Computing P-Values of the One-Sample K-S Test and the Two-Sample K-S and Kuiper Tests for (Dis)Continuous Null Distribution

Description

Contains functions to compute p-values for the one-sample and two-sample Kolmogorov-Smirnov (KS) tests and the two-sample Kuiper test for any fixed critical level and arbitrary (possibly very large) sample sizes. For the one-sample KS test, this package implements a novel, accurate and efficient method named Exact-KS-FFT, which allows the pre-specified cumulative distribution function under the null hypothesis to be continuous, purely discrete or mixed. In the two-sample case, it is assumed that both samples come from an unspecified (unknown) continuous, purely discrete or mixed distribution, i.e. ties (repeated observations) are allowed, and exact p-values of the KS and the Kuiper tests are computed.

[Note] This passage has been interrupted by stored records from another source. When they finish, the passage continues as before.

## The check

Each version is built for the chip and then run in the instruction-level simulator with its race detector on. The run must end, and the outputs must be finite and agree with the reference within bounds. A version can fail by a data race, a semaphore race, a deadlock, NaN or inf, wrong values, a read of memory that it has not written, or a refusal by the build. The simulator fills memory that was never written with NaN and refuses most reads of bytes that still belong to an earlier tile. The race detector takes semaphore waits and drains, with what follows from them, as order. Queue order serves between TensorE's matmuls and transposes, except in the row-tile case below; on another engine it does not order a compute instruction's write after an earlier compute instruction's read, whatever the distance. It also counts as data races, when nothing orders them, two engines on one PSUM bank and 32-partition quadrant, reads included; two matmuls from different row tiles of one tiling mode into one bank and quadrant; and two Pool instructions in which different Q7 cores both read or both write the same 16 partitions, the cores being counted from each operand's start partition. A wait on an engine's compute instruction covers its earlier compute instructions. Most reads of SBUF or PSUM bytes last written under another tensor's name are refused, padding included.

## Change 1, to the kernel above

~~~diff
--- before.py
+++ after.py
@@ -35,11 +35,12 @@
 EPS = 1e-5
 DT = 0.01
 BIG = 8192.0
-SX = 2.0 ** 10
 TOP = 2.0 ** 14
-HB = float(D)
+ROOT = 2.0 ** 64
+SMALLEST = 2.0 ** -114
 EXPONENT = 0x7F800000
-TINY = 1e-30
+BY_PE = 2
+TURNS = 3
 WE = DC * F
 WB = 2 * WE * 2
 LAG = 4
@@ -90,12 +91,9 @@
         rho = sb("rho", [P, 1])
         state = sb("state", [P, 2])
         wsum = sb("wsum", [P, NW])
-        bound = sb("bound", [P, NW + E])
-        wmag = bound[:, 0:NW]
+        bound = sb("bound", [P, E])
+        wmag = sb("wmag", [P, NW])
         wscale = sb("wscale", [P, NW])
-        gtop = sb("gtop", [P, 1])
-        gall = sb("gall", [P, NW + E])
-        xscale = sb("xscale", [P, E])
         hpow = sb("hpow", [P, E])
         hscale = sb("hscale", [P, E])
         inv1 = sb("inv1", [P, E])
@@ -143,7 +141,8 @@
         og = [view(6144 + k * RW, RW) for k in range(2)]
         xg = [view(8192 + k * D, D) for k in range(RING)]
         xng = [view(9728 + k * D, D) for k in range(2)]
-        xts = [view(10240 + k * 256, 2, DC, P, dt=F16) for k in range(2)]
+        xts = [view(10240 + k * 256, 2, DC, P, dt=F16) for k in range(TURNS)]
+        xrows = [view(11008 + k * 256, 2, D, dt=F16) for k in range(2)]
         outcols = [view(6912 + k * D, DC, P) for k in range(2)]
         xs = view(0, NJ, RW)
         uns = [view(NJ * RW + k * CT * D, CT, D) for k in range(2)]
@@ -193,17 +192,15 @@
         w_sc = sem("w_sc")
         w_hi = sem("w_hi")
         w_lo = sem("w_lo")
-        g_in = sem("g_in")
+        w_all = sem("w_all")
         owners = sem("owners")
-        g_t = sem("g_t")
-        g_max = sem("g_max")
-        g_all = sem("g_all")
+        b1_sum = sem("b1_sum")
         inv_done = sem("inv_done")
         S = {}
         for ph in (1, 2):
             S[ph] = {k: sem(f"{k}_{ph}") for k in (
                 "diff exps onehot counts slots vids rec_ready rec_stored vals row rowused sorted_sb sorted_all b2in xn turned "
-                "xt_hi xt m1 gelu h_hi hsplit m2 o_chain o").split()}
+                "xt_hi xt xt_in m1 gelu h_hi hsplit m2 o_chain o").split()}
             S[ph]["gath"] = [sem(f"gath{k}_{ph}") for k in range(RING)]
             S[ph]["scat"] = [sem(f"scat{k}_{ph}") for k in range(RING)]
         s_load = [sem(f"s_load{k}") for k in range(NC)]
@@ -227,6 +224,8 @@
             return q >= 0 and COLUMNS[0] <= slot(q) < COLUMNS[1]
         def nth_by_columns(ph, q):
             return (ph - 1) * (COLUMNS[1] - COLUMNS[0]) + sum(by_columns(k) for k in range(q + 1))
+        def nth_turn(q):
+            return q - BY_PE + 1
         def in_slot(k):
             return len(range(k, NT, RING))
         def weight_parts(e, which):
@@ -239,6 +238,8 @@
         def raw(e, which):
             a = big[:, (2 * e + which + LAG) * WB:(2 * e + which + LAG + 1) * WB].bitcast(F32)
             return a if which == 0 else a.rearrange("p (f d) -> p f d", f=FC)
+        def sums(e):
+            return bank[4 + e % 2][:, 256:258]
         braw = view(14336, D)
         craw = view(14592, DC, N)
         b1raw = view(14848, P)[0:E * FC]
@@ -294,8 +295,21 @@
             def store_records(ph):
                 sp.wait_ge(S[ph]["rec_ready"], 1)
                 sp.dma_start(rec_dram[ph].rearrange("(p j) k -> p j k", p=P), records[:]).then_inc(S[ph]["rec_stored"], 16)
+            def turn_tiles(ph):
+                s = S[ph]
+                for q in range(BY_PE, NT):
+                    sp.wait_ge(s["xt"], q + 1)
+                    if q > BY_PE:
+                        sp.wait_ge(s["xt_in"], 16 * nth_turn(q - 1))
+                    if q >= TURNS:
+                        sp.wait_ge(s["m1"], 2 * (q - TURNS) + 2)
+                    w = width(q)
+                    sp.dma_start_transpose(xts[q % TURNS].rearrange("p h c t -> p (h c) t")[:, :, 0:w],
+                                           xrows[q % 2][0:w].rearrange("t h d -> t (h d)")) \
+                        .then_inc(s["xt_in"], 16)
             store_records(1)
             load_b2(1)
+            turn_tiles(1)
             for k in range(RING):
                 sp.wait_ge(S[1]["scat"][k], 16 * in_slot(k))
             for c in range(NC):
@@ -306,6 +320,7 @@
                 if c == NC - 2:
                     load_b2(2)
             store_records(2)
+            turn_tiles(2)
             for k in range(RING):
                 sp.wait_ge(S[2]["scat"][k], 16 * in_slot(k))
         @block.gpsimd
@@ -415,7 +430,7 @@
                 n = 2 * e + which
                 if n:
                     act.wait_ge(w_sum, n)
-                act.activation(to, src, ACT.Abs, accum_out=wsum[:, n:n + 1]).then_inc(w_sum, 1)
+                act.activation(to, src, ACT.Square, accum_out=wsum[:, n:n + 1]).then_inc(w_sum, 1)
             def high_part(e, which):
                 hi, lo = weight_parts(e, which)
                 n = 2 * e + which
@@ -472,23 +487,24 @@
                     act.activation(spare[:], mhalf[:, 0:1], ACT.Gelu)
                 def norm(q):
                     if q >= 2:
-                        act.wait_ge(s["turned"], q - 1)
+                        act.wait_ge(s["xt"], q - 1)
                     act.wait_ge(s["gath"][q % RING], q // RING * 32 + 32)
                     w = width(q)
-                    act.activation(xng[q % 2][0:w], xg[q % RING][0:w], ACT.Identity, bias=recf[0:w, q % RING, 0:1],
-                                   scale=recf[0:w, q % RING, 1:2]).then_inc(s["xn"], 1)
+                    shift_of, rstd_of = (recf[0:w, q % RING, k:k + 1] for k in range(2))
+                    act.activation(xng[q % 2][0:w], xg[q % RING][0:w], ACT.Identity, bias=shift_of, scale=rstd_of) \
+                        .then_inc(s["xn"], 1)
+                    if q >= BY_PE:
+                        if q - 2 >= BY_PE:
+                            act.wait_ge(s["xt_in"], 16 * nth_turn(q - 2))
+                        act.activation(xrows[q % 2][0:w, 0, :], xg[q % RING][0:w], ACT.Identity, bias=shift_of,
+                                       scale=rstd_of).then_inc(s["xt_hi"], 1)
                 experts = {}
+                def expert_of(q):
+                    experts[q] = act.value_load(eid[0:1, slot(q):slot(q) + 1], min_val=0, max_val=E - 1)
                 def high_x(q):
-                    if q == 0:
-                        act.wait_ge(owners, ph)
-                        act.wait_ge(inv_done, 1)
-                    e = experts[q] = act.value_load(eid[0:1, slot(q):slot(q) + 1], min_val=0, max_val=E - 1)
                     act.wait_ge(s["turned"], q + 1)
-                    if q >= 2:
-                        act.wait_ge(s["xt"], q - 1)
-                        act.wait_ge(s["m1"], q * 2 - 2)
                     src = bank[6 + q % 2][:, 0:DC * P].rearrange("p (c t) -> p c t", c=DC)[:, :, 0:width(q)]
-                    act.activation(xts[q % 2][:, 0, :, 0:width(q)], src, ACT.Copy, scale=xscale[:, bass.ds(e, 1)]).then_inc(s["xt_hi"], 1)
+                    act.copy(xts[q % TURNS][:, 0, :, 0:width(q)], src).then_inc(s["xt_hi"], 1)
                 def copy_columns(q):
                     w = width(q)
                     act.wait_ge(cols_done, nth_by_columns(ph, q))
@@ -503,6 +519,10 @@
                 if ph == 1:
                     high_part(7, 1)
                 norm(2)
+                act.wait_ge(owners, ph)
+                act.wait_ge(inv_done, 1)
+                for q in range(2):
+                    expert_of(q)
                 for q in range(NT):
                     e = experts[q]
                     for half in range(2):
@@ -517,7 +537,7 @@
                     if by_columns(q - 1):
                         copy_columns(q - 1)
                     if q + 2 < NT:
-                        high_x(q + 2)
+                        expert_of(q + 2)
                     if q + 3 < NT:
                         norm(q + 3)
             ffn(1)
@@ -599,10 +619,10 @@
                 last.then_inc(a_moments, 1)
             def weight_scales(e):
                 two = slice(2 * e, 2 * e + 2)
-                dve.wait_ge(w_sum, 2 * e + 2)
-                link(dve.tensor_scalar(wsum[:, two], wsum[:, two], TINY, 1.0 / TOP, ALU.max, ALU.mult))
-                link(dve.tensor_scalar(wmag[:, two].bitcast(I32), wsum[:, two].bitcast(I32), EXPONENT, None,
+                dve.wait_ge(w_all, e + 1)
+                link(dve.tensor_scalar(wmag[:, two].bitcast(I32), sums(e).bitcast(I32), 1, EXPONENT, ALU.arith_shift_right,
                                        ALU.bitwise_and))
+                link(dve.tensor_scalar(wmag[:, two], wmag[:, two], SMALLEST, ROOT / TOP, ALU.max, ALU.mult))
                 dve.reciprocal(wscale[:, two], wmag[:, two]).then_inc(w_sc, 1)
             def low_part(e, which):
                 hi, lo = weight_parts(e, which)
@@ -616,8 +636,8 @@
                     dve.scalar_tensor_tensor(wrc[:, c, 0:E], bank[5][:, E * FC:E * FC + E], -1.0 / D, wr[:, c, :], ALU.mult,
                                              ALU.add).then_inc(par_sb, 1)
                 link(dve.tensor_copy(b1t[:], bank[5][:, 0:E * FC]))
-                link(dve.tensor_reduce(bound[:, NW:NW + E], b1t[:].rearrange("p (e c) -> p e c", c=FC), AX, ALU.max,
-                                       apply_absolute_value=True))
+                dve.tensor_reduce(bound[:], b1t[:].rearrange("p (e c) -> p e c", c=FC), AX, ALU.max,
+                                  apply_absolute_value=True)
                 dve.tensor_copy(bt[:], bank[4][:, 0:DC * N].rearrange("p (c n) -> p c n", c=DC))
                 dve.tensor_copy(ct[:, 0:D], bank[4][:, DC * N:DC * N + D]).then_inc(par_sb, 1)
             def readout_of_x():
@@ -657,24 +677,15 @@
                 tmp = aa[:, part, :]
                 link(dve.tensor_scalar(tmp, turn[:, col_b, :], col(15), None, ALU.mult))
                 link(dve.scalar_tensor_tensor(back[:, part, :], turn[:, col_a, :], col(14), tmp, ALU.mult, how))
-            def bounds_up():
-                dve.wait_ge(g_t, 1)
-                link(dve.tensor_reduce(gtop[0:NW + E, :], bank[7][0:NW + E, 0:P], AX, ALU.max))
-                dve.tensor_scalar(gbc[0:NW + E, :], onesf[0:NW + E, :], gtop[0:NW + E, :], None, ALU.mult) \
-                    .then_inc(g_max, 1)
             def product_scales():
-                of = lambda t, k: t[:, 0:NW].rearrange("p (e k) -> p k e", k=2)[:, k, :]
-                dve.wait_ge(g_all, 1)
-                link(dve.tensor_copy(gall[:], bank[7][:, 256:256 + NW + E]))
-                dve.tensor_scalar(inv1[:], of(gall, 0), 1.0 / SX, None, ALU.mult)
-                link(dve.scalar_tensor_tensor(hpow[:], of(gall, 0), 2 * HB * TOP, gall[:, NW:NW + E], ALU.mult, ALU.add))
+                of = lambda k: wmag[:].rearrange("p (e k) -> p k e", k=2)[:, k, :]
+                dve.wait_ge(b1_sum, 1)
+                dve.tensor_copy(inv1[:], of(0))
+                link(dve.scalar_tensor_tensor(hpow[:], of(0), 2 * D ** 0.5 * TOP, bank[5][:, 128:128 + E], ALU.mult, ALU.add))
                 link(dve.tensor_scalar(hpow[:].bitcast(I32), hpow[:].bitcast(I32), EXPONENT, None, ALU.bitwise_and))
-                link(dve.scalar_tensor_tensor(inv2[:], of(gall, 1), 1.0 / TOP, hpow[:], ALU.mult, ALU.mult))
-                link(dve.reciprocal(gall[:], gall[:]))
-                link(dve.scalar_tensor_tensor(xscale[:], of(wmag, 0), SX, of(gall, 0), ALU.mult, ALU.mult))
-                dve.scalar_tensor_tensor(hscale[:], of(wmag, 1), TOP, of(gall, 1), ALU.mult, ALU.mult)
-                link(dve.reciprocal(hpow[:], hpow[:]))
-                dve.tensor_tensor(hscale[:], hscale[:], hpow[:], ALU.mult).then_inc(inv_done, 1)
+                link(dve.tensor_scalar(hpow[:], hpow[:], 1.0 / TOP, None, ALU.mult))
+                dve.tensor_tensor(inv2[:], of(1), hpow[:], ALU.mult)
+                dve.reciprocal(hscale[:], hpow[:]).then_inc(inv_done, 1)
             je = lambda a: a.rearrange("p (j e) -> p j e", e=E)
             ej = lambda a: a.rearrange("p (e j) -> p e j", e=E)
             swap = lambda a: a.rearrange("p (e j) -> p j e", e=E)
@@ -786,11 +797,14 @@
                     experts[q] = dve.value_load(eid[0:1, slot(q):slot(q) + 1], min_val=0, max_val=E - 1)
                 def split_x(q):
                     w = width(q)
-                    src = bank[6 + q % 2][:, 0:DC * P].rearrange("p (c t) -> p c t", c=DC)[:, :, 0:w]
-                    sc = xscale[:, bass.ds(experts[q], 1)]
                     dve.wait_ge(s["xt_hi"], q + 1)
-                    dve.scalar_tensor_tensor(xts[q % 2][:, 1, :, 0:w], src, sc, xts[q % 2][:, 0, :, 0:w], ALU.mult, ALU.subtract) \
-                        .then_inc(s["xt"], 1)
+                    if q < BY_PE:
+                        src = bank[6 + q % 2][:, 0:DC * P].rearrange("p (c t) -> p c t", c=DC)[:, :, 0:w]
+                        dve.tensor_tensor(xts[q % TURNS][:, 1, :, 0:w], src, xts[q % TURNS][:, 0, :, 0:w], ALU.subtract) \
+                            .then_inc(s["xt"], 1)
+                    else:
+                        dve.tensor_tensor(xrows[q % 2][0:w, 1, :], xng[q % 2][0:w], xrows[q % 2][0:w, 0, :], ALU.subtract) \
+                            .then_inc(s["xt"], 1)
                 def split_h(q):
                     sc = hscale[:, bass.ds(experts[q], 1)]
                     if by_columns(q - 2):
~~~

Note, the two-sample Kuiper test is often used when data samples are on the line or on the circle (circular data). To cite this package in publication: (for the use of the one-sample KS test) Dimitrina S. Dimitrova, Vladimir K. Kaishev, and Senren Tan. Computing the Kolmogorov-Smirnov Distribution When the Underlying CDF is Purely Discrete, Mixed, or Continuous. Journal of Statistical Software. 2020; 95(10): 1--42. . (for the use of the two-sample KS and Kuiper tests) Dimitrina S. Dimitrova, Yun Jia and Vladimir K. Kaishev (2024). The R functions KS2sample and Kuiper2sample: Efficient Exact Calculation of P-values of the Two-sample Kolmogorov-Smirnov and Kuiper Tests. submitted.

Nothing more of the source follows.